Anssi: Jason is Google's Web AI lead and a familiar face to many of us, looking forward to working with you in this group!
… also warm welcome to Fabio Bernardon from NVIDIA to the WG!

Fabio: my background is on system software, want to make sure our solutions are aligned with this group's goals and provide end-users an ideal user experience
… and ensure that users get the full benefit of their platforms

Incubations

Repository: webmachinelearning/charter

Anssi: a debrief on the recent WebML Community Group developments

WebML CG Teleconference – 18 September 2025

Anssi: first, call for review of the WebML CG Charter received unanimous support, thank you for your support and contributions
… the new Community Group charter is operational as of today, adds WebMCP as a new deliverable

Web Machine Learning Community Group Charter

Anssi: this means the work on WebMCP can advance from its explainer phase to a spec drafting phase when appropriate
… I'm very pleased to see a diverse group of experts working on this proposal right from the start using experimental implementations to validate early design proposals
… keep up the great work!

Repository: webmachinelearning/webmcp

Anssi: second, we had a productive WebMCP API brainstorming session to discuss:
… - use cases and we resolved that WebMCP focuses on human in the loop use cases initially
… - core design principles, we resolved WebMCP will provide a layer of abstraction between the browser and MCP client aka "SDK option"
… - Naming discussion, discussion still active in issue #24

<gb> Issue 24 Bikeshedding the global name (by bwalderman)

Anssi: - API design, we resolved to continue use the provideContext design and explore adding support for registerTool(options) and unregisterTool(name) to complement the API informed by implementation experience
… - Declarative API, comments welcome via issue #22 and reviews for the explainer PR #26

<gb> Pull Request 26 add explainer for the declarative api (by MiguelsPizza)

<gb> Issue 22 Declarative API Equivalent (by EisenbergEffect)

Anssi: questions comments?

New features and operator specific issues

Repository: webmachinelearning/webnn

[operator specific] issues

[feature request] issues

Support dynamic tensor resizing for slice and resample2d

Anssi: issue #885

<gb> Issue 885 Support dynamic tensor resizing for slice and resample2d (by Honry) [feature request] [operator specific]

Anssi: in the latest comment Wanming explains how he eliminated dynamic nodes in the decoder model from Segment Anything
… I wanted to discuss generalizability of this solution proposed by Wangming
… and understand whether a proper layer where to address this performance issue would be in frameworks, at the WebNN EP level at construction time?
… Dwayne, Ningxin, you wanted to have a chat with Wanming to understand if the WebNN EP construction could be delayed similarly to DML EP so that WebNN EP could resolve patterns of cast/gather/unsqueeze at construction time?

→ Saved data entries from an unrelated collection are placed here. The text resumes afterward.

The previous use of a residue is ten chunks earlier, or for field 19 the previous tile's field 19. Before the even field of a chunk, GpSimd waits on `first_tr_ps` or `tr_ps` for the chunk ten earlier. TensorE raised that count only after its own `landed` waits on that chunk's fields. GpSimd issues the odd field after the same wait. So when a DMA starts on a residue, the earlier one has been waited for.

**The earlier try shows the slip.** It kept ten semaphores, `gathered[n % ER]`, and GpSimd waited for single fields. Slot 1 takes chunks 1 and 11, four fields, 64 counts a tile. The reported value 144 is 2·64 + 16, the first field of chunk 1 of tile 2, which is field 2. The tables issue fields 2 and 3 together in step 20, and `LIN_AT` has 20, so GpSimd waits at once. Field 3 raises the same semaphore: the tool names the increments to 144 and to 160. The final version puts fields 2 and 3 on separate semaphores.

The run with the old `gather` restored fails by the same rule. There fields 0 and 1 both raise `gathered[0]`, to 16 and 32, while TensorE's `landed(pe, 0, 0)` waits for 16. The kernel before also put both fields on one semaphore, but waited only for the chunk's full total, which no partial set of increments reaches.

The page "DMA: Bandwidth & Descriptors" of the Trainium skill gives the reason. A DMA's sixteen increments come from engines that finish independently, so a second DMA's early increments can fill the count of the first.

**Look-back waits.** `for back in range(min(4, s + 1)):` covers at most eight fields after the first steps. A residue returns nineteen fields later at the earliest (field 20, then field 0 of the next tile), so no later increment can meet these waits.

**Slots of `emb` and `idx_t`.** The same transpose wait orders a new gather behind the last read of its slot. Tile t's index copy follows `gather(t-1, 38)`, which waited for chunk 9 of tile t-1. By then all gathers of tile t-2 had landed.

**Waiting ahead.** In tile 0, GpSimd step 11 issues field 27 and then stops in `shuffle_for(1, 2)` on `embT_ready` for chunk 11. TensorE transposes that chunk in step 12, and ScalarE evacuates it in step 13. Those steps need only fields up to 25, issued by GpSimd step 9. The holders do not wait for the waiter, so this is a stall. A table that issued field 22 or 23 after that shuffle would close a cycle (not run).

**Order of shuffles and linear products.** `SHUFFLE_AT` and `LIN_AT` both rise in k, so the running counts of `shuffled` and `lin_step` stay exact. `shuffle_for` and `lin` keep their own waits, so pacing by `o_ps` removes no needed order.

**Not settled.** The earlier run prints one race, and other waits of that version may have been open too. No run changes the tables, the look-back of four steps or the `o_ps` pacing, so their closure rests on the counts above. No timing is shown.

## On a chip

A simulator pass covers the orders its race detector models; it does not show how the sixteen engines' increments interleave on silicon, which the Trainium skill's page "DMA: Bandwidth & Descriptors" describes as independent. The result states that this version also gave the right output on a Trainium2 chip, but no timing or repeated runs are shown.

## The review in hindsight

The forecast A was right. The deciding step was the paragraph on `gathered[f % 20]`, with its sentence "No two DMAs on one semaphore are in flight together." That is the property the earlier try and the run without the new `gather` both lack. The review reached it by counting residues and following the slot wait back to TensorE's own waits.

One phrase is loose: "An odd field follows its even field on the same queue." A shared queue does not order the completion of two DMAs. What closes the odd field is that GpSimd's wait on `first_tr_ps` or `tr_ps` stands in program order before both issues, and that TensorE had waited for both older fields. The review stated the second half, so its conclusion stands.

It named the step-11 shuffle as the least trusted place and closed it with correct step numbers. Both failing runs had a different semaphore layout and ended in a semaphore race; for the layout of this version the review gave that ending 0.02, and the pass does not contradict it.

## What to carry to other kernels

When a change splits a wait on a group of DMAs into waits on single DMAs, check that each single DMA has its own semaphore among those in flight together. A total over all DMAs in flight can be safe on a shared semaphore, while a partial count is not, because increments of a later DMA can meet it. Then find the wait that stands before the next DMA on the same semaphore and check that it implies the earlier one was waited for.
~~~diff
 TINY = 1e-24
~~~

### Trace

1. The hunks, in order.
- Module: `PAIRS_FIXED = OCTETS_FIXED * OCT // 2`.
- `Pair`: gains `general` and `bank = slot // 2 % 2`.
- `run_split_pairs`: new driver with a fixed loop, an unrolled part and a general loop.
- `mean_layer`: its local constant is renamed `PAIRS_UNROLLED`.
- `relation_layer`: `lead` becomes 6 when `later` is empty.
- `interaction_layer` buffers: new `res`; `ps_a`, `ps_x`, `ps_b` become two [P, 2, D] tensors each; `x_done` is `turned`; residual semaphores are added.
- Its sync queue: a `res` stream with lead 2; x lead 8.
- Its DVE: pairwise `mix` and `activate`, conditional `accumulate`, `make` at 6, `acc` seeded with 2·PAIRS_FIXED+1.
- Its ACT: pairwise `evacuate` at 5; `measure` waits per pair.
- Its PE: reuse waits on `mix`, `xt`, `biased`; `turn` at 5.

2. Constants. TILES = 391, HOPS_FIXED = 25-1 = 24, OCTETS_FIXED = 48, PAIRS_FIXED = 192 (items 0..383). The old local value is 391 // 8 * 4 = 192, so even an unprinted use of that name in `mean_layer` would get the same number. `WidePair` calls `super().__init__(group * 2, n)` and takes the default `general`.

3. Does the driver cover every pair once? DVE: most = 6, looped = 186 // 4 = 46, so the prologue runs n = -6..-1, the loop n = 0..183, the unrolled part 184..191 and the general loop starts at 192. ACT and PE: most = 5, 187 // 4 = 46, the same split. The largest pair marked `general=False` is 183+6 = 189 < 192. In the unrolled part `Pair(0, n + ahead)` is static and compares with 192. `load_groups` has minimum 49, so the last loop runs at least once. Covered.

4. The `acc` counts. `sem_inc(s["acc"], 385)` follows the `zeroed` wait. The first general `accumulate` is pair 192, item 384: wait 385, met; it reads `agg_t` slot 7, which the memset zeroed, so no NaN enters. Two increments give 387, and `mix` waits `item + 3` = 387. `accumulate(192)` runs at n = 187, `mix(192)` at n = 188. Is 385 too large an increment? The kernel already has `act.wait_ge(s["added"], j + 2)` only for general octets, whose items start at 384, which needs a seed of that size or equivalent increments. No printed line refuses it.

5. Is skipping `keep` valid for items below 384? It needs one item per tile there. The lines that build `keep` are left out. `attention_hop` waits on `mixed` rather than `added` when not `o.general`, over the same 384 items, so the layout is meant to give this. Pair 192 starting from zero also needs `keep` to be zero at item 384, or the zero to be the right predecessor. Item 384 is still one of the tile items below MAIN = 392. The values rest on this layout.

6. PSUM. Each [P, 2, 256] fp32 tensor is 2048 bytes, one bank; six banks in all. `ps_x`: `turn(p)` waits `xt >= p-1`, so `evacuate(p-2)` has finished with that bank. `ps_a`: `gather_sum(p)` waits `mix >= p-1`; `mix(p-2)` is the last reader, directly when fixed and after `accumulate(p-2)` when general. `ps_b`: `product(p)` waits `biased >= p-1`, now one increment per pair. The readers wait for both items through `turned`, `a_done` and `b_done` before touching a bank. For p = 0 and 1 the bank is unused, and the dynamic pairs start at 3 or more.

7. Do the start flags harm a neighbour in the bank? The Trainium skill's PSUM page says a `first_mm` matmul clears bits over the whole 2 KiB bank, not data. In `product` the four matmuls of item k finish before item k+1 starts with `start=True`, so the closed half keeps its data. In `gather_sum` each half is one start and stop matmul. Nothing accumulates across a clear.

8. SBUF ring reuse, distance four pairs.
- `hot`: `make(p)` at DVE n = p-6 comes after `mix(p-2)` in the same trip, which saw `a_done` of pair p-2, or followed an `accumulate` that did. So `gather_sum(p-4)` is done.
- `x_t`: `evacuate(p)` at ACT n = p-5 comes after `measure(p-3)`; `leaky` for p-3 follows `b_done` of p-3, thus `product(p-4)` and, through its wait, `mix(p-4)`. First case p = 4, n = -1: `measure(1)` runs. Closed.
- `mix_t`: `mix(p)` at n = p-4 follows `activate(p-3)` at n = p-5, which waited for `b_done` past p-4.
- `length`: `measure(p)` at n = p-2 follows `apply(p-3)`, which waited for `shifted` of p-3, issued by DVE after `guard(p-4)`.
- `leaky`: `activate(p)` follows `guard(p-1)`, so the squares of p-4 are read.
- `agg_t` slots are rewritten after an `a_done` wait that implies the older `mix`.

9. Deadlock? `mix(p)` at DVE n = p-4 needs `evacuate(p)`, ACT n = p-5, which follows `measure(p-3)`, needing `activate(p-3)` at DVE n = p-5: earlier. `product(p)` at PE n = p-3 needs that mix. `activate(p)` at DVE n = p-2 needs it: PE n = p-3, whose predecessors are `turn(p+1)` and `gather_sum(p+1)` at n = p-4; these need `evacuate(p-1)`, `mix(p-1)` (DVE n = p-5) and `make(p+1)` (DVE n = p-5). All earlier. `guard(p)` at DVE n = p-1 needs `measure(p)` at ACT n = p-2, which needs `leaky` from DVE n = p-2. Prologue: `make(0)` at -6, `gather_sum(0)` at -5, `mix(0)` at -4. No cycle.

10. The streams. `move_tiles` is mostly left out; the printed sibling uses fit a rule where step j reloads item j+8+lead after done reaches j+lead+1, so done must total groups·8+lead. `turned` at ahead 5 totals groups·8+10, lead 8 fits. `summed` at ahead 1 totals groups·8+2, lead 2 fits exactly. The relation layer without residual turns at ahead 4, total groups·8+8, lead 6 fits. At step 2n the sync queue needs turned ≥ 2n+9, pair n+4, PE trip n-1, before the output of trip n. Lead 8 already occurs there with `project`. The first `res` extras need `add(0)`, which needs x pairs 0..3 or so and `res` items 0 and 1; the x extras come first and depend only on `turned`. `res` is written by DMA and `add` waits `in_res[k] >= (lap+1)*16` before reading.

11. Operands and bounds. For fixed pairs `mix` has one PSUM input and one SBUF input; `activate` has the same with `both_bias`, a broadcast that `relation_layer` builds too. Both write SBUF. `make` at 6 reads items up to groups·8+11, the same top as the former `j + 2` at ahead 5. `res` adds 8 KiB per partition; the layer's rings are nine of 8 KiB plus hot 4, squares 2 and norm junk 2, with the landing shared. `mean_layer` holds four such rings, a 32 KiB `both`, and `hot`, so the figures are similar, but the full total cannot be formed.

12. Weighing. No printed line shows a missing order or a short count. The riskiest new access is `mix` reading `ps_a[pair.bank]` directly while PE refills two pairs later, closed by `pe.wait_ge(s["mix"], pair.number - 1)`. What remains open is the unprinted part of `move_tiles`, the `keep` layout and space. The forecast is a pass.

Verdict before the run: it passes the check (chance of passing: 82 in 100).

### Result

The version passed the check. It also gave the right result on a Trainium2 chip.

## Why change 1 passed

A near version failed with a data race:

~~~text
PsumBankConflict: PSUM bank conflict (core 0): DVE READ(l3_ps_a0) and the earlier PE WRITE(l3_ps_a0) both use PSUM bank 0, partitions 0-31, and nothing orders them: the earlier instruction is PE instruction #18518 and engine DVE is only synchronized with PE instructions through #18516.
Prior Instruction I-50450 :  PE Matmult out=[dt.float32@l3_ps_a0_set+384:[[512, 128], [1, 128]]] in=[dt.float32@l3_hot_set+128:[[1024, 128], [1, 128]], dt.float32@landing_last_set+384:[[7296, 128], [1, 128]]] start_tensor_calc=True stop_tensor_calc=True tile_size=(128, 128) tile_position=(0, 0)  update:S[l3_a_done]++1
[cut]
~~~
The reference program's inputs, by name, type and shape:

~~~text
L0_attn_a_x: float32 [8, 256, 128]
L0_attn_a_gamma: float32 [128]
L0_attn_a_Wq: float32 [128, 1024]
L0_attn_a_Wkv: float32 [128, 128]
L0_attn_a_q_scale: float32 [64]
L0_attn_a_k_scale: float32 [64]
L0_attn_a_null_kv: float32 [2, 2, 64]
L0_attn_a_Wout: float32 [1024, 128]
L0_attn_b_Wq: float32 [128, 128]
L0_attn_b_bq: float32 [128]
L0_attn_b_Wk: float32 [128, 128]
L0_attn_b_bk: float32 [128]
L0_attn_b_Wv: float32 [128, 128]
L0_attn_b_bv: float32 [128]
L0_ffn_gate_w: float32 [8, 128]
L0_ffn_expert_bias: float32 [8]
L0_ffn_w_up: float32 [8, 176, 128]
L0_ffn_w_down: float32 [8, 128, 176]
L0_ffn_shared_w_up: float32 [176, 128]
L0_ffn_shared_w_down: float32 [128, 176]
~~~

Dwayne: that approach works for that model and operator, a workaround, we don't need this issue specifically if we have the superset issue that's coming next

<ningxin> +1

Anssi: I'd propose we close this issue and redirect to #883 as a general solution

<gb> Issue 883 Support flexible input sizes (by huningxin) [feature request] [operator specific]

Flexible input sizes

Anssi: issue #883
… this proposed new feature is a significant change, so we wanted to gather feedback from key customers before proceeding
… we had identified ONNX Runtime and Transformers.js as WebNN API customers with this requirement
… at our last meeting we received "a massive +1" from Joshua of Transformers.js
… Reilly noted this must be working on ORT WebGPU EP now, and Phillis confirmed Core ML supports dynamic shapes on CPU

Mike: correct
… Anssi: I think the remaining open was to check with Guenther for ORT Web and WebNN EP perspective
… do we have new information, or should we defer this for later?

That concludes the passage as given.